Okay, so this relates to the issue I explained earlier w/ the to_csv plugin (just for context).

@object.class.column_names will give an array of your table columns, in the same order as they appear in your database table.

@object.attribute_names give you an array of table columns (i'm using "table columns" and "attributes" interchangeably, which works for my particular application), sorted alphabetically.

@object.attributes.keys also gives you an array of table columns (again, using the term loosely), but in a seemingly random order (if someone can explain the order here, please let me know).

For my purposes, @object.attributes.keys works the best, so I can write the CSV like this:

csv << first.attributes.keys # header row
each do | record |
  csv << record.attributes.values
end

So here are my questions:
1. Why the inconsistencies in the ordering for essentially the same data?

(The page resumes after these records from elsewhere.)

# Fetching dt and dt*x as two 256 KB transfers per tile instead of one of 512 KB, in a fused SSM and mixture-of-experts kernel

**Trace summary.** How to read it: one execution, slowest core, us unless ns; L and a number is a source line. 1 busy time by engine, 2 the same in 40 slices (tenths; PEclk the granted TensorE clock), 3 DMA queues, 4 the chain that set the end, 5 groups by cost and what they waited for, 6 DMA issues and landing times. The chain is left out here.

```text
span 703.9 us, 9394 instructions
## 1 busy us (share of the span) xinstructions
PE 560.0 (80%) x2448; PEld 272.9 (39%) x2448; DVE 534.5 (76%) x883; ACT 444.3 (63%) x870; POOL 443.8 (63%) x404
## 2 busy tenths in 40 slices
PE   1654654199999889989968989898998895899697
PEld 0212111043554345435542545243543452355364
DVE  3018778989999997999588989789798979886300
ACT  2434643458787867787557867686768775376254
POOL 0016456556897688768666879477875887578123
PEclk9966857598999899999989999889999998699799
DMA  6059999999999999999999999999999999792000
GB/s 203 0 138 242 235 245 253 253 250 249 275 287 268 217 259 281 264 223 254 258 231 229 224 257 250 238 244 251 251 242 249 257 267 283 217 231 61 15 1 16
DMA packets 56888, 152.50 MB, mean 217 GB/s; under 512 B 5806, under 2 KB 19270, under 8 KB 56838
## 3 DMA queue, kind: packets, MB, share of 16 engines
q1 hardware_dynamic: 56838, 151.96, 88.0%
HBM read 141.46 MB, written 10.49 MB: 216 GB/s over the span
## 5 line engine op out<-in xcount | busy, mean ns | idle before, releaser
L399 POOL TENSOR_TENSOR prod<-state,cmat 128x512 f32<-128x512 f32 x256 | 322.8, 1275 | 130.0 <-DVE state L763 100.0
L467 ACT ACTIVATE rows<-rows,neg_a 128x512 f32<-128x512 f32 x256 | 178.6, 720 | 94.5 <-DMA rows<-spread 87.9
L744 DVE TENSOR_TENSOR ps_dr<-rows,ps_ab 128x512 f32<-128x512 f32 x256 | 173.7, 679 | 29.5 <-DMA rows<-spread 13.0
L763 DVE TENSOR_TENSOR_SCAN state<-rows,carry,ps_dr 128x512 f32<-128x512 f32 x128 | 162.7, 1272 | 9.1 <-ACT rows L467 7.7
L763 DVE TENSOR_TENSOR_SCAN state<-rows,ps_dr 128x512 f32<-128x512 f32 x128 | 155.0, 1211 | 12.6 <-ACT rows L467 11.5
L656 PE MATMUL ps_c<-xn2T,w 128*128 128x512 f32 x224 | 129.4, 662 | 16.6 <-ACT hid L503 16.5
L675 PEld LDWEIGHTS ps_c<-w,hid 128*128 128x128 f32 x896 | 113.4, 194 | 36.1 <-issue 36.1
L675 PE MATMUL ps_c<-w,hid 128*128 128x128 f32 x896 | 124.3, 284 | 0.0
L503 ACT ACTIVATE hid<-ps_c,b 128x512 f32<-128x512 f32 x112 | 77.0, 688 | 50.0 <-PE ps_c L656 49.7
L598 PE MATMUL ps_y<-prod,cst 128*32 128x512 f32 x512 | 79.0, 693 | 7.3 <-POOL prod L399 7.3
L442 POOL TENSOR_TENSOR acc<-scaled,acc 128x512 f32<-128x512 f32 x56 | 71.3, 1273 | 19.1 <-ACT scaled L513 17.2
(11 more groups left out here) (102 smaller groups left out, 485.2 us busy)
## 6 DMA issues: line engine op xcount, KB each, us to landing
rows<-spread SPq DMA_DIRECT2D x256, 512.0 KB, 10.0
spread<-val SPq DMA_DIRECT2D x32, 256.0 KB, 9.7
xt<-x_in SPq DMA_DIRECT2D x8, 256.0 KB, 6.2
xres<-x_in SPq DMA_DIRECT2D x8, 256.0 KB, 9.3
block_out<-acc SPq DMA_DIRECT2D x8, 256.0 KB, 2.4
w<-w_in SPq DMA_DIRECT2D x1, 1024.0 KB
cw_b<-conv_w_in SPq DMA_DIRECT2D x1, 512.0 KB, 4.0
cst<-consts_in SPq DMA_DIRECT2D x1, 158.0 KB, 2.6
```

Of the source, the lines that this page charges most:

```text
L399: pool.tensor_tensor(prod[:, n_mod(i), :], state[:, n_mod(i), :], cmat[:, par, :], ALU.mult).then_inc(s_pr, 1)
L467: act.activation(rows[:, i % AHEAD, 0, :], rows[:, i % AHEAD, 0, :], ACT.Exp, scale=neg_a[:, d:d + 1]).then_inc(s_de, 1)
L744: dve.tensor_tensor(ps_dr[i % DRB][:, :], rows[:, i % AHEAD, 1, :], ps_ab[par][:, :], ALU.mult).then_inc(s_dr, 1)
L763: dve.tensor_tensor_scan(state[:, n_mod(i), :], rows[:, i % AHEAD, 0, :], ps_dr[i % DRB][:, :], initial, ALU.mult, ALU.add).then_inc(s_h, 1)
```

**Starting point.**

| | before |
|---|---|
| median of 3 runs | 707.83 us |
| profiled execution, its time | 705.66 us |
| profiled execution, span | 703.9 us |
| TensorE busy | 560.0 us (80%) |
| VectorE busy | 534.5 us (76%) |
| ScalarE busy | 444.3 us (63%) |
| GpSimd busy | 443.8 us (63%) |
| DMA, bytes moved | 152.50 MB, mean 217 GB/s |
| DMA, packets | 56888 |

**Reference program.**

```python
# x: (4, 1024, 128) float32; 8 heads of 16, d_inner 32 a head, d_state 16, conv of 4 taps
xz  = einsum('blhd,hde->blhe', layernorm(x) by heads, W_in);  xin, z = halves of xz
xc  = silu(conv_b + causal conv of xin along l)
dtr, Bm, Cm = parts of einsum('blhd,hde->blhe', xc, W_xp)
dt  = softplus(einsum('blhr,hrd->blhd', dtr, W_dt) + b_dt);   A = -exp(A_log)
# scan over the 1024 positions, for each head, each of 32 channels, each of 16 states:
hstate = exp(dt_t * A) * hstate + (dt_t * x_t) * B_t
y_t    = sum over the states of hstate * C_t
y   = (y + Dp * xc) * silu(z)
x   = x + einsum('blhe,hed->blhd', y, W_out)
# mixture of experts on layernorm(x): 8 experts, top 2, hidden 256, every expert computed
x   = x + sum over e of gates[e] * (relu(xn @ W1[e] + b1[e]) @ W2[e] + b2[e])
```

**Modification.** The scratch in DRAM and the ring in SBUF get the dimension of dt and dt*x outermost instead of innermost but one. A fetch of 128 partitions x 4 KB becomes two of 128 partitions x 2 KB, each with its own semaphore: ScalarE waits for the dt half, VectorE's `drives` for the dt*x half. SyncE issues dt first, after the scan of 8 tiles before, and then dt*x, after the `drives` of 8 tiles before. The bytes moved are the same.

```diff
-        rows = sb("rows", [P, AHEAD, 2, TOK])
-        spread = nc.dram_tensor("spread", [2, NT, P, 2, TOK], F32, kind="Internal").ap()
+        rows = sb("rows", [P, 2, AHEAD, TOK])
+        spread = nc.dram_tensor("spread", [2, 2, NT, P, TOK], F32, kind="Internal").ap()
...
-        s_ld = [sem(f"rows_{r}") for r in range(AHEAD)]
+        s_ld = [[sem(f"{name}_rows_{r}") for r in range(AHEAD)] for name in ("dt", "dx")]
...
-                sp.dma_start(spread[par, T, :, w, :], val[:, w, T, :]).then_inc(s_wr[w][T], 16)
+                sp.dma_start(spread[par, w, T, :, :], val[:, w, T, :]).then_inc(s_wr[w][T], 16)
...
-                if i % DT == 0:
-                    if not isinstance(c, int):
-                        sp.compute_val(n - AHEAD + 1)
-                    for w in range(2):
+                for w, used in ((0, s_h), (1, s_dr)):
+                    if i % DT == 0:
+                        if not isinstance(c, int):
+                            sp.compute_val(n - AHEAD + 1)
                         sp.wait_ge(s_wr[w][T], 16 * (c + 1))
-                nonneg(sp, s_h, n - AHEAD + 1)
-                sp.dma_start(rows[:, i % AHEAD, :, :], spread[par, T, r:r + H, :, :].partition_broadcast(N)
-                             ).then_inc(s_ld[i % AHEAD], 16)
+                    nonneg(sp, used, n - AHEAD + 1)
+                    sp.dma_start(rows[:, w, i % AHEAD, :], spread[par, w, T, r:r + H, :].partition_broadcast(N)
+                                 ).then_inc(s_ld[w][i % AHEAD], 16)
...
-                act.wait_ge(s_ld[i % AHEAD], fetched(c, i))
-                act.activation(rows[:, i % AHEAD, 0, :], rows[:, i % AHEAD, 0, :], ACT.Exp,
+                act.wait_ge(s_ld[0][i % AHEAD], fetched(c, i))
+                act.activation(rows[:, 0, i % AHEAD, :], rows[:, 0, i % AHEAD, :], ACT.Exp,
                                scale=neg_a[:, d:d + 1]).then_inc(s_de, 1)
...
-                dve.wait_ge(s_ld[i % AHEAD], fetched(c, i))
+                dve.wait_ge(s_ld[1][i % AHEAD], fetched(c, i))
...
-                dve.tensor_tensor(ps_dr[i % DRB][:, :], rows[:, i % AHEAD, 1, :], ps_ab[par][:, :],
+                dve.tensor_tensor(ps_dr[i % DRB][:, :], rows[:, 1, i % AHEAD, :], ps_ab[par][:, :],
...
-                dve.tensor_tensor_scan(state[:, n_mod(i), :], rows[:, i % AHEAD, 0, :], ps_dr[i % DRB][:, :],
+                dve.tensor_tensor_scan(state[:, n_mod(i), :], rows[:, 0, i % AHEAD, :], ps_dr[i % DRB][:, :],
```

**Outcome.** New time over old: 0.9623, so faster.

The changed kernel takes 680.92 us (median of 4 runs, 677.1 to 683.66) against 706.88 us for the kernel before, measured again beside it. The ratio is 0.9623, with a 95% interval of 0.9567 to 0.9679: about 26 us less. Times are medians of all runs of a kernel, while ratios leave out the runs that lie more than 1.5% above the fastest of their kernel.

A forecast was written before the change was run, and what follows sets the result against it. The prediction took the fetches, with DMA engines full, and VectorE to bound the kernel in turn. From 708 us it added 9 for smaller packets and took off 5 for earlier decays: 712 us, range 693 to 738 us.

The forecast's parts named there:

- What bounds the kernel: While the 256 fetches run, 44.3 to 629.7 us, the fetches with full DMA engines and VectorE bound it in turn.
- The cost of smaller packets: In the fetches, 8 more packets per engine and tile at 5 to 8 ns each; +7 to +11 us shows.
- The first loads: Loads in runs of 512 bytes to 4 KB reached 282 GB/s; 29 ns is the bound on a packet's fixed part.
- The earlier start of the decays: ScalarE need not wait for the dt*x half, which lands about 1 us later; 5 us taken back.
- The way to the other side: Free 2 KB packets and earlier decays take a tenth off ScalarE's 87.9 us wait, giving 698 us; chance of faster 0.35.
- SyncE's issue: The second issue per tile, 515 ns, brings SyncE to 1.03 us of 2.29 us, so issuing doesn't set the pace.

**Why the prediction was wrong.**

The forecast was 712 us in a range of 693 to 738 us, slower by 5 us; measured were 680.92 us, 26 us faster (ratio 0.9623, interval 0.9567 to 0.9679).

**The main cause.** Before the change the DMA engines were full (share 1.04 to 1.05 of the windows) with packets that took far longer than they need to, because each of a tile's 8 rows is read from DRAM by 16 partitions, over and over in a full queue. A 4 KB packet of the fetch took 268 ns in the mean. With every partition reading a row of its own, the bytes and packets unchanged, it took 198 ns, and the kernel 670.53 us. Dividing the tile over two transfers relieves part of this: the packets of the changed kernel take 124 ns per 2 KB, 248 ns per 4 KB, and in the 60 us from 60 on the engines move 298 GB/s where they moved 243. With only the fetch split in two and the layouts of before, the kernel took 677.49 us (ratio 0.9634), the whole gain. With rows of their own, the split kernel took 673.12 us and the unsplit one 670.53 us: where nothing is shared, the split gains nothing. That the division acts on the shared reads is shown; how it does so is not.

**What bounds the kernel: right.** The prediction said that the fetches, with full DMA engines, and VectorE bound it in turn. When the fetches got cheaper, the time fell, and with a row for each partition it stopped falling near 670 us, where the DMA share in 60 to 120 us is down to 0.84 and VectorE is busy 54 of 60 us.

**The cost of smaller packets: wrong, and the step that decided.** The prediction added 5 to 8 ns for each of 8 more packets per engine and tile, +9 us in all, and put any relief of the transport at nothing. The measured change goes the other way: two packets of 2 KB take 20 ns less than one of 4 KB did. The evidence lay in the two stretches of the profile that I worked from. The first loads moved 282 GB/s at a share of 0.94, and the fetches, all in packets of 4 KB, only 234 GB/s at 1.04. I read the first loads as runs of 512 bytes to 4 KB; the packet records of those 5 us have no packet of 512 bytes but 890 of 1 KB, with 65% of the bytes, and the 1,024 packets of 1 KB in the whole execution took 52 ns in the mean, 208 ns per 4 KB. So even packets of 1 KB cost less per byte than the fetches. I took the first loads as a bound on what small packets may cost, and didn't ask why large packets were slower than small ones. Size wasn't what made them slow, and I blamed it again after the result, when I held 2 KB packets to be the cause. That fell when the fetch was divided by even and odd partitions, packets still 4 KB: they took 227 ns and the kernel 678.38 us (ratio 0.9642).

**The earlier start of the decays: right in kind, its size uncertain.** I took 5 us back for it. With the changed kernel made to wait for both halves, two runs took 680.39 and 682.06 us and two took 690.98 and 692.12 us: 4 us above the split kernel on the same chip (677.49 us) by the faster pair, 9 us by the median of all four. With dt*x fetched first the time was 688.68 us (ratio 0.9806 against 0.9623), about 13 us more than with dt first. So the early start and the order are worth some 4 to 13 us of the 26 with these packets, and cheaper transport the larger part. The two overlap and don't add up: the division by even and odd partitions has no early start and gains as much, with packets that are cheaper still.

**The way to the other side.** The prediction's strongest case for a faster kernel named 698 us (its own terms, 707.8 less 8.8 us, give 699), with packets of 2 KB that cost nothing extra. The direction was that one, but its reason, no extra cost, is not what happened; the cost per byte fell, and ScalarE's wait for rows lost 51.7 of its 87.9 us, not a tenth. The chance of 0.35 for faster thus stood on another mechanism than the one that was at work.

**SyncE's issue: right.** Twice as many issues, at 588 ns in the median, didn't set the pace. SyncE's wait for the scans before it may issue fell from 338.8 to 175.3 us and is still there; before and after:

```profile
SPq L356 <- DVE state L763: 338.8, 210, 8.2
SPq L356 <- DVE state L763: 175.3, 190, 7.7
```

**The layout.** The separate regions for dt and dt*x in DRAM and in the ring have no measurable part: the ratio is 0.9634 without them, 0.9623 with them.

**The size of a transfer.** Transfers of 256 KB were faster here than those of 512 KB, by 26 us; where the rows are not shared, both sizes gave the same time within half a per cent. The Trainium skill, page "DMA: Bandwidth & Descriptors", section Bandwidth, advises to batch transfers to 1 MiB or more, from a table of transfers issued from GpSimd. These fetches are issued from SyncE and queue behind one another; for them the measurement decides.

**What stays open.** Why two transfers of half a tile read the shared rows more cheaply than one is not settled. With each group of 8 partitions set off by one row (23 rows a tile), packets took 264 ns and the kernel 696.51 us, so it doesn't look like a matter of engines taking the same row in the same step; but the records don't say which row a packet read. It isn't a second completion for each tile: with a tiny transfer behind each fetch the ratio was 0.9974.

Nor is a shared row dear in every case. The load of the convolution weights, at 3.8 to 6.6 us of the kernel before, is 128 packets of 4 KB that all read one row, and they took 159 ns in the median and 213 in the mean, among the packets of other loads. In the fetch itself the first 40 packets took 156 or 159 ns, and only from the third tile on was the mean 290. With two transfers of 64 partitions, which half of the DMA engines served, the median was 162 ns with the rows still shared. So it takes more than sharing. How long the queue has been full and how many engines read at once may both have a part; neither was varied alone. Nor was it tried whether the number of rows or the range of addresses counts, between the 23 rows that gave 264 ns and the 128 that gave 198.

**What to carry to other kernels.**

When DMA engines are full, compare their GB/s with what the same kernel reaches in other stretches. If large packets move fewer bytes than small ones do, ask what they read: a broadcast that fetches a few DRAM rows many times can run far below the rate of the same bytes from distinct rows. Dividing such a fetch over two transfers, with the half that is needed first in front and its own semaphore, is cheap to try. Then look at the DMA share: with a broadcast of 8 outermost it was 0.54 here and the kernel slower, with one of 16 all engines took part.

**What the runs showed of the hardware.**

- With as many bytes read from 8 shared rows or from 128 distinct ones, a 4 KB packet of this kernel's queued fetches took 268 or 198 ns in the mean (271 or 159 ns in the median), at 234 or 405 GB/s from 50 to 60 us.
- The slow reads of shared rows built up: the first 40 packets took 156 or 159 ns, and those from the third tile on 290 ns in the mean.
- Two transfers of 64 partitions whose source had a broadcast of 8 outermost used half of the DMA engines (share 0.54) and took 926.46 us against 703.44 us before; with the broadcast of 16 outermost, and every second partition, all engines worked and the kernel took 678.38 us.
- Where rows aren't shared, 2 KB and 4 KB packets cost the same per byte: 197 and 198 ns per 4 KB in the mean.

I'd at least like to see the ability to pass :order as an option. Maybe :default is the order in the table, and :alphabetical would be... well, alphabetical. I suspect the random order in the third option is because the keys are initially derived from @object.attributes which is a hash so the order isn't relevant.

2. (Here's my REAL question) Let's assume I want the order to be similar to if I had used @object.class.column_names. Does anyone know of a simple way to order @object.attributes? I was hoping for the :order option, but no dice that I'm aware of. Here's what I'm looking at currently:

@ordered_attributes = @object.attributes.sort_by { |key,value| @object.class.column_names.index(key) || 0 }

Any suggestions? (sorry for the long post... trying to avoid the lack of context issue we had w/ the last one)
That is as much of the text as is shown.